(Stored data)
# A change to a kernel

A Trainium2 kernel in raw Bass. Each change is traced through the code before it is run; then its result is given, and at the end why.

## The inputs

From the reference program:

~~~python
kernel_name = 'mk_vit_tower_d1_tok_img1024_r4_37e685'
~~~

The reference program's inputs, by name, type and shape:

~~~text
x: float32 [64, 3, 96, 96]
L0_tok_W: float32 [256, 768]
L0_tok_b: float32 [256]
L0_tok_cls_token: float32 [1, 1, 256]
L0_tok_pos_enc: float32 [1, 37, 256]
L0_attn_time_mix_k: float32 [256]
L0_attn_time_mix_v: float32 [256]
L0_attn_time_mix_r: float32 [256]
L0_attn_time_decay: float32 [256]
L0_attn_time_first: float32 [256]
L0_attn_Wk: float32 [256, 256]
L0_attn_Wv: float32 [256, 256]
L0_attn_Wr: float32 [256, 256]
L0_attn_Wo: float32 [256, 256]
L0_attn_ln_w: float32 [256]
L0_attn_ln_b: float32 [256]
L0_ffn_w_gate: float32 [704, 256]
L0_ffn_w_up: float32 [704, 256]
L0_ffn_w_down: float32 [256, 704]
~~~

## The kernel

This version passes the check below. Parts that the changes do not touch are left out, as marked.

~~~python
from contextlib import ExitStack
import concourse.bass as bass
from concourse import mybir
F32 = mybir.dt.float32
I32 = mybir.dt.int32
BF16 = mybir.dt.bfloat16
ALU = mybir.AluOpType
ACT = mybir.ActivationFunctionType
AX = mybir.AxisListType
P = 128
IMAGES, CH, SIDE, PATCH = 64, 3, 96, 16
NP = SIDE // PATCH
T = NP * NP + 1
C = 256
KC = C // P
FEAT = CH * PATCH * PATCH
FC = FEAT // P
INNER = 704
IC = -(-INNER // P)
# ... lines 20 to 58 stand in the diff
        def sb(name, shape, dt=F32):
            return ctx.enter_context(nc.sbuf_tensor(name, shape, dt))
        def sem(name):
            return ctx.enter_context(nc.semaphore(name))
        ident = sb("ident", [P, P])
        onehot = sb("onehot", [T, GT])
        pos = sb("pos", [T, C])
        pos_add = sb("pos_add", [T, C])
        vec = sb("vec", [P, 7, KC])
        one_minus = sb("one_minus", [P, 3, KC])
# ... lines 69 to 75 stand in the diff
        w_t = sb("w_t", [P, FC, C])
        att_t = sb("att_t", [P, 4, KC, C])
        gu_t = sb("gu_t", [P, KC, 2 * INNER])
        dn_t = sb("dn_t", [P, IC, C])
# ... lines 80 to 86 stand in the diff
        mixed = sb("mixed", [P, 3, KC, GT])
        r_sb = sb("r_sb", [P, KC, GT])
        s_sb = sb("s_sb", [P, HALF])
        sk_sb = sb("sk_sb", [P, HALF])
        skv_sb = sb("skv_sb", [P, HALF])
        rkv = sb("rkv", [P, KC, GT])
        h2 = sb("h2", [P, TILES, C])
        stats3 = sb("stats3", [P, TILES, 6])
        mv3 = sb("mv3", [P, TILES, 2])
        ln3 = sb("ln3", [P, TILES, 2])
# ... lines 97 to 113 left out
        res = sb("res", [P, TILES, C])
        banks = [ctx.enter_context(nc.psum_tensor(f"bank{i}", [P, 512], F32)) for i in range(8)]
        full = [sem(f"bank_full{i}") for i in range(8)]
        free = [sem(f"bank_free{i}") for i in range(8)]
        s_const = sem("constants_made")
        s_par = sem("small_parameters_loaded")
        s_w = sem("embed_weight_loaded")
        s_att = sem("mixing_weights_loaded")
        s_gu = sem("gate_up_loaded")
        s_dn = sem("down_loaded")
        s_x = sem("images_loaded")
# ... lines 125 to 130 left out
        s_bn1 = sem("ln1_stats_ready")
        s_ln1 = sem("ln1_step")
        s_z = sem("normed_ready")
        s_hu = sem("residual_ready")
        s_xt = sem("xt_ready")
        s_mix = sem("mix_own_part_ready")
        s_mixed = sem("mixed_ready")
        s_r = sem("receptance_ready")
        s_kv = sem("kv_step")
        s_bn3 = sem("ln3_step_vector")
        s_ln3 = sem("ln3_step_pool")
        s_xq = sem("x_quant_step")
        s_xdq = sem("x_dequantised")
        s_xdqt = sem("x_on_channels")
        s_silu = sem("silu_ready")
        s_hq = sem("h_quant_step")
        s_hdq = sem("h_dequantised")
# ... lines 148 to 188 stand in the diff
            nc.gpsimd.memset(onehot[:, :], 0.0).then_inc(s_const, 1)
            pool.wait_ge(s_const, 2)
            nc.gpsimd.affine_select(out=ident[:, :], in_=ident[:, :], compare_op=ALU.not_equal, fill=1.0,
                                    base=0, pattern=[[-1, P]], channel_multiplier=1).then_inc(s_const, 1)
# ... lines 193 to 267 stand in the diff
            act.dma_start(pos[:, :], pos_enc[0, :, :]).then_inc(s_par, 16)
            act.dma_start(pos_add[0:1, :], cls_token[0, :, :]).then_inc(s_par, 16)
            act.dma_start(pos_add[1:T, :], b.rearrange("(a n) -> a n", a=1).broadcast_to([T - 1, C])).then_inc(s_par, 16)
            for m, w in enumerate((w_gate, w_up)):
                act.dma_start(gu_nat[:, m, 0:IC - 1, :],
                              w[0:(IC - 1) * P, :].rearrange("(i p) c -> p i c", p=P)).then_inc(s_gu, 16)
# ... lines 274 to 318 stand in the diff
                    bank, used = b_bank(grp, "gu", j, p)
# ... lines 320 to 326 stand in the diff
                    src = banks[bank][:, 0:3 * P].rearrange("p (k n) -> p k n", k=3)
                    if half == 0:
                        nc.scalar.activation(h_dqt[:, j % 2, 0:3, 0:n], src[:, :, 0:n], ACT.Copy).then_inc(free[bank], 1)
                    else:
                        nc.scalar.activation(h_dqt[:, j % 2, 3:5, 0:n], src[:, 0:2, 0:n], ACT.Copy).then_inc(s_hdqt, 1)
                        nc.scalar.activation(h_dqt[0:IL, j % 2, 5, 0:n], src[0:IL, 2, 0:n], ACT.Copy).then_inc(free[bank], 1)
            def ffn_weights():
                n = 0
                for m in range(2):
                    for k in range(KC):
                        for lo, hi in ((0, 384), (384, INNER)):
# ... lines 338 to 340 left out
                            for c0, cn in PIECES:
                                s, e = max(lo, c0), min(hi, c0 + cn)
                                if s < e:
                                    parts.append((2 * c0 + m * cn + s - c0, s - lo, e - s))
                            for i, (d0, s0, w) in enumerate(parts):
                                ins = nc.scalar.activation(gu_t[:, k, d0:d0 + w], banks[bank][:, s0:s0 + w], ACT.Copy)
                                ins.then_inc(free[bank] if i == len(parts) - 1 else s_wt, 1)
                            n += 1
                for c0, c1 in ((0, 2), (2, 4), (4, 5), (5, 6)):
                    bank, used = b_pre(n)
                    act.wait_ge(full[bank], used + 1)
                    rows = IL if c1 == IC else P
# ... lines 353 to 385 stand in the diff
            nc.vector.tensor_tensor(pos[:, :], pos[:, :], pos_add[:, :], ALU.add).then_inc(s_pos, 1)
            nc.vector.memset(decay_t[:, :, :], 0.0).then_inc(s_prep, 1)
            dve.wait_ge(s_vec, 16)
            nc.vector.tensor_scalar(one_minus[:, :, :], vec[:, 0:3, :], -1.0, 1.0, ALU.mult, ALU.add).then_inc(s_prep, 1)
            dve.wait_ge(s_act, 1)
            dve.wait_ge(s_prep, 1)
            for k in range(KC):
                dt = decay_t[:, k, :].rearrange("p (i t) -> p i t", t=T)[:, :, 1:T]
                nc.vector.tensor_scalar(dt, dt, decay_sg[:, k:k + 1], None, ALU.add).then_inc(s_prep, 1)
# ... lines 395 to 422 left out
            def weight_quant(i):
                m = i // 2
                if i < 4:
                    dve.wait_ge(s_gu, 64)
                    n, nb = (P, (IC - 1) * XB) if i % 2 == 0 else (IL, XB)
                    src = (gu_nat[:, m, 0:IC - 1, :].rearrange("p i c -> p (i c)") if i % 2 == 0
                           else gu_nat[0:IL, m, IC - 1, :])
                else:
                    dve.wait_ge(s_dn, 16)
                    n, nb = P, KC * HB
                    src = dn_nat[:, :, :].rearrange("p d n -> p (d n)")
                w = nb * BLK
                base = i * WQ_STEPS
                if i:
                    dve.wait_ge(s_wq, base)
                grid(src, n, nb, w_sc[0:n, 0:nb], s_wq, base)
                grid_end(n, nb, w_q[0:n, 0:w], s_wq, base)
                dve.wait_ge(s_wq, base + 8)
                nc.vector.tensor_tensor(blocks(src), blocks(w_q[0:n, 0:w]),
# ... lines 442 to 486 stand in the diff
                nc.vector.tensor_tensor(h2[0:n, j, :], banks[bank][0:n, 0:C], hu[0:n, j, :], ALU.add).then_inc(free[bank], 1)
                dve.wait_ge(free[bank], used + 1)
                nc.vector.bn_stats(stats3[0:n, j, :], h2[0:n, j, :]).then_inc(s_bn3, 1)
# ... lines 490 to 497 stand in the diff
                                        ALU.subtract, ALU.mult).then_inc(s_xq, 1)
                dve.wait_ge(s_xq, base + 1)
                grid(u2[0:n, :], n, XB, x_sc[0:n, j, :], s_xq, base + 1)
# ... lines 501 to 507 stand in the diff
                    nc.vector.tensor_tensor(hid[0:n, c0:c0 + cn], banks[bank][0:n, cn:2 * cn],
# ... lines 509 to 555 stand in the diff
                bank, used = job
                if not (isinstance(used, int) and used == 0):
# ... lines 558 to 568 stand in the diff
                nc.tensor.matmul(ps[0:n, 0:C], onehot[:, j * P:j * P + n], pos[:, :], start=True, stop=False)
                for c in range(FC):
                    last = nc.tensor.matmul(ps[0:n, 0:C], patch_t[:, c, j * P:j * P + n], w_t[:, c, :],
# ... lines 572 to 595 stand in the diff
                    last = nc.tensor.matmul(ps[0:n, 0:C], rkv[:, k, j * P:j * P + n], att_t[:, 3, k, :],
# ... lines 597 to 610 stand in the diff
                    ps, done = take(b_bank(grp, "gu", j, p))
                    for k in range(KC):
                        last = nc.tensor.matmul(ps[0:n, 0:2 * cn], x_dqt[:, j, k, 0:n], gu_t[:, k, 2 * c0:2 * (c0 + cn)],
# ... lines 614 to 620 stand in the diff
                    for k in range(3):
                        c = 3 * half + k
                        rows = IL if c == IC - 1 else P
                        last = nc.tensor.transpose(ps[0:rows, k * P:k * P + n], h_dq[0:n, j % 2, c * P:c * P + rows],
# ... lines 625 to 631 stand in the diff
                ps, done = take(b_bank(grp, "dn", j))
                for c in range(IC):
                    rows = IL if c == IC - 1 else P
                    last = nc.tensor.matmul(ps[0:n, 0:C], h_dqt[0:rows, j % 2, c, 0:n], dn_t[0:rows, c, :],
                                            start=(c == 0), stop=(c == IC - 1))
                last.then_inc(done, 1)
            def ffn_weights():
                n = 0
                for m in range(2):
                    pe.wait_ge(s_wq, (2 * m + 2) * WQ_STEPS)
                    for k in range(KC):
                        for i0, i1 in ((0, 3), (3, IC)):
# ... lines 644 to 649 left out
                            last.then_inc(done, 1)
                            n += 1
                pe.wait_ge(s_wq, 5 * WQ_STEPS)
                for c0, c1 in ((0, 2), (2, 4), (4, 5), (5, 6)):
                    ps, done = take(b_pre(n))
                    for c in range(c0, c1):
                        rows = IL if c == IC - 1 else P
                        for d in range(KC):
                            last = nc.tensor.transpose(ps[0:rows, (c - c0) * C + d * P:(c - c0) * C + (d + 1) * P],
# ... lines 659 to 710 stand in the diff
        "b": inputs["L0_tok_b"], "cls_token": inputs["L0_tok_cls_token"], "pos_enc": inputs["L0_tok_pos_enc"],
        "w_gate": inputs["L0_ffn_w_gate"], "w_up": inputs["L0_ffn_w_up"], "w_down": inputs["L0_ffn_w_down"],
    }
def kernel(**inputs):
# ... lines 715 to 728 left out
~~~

● PROBLEM TO SOLVE
Each line that contains the string "gpsimd" should be copied from the data above.

● RESPONSE TO THE TASK
            nc.gpsimd.memset(onehot[:, :], 0.0).then_inc(s_const, 1)
            nc.gpsimd.affine_select(out=ident[:, :], in_=ident[:, :], compare_op=ALU.not_equal, fill=1.0,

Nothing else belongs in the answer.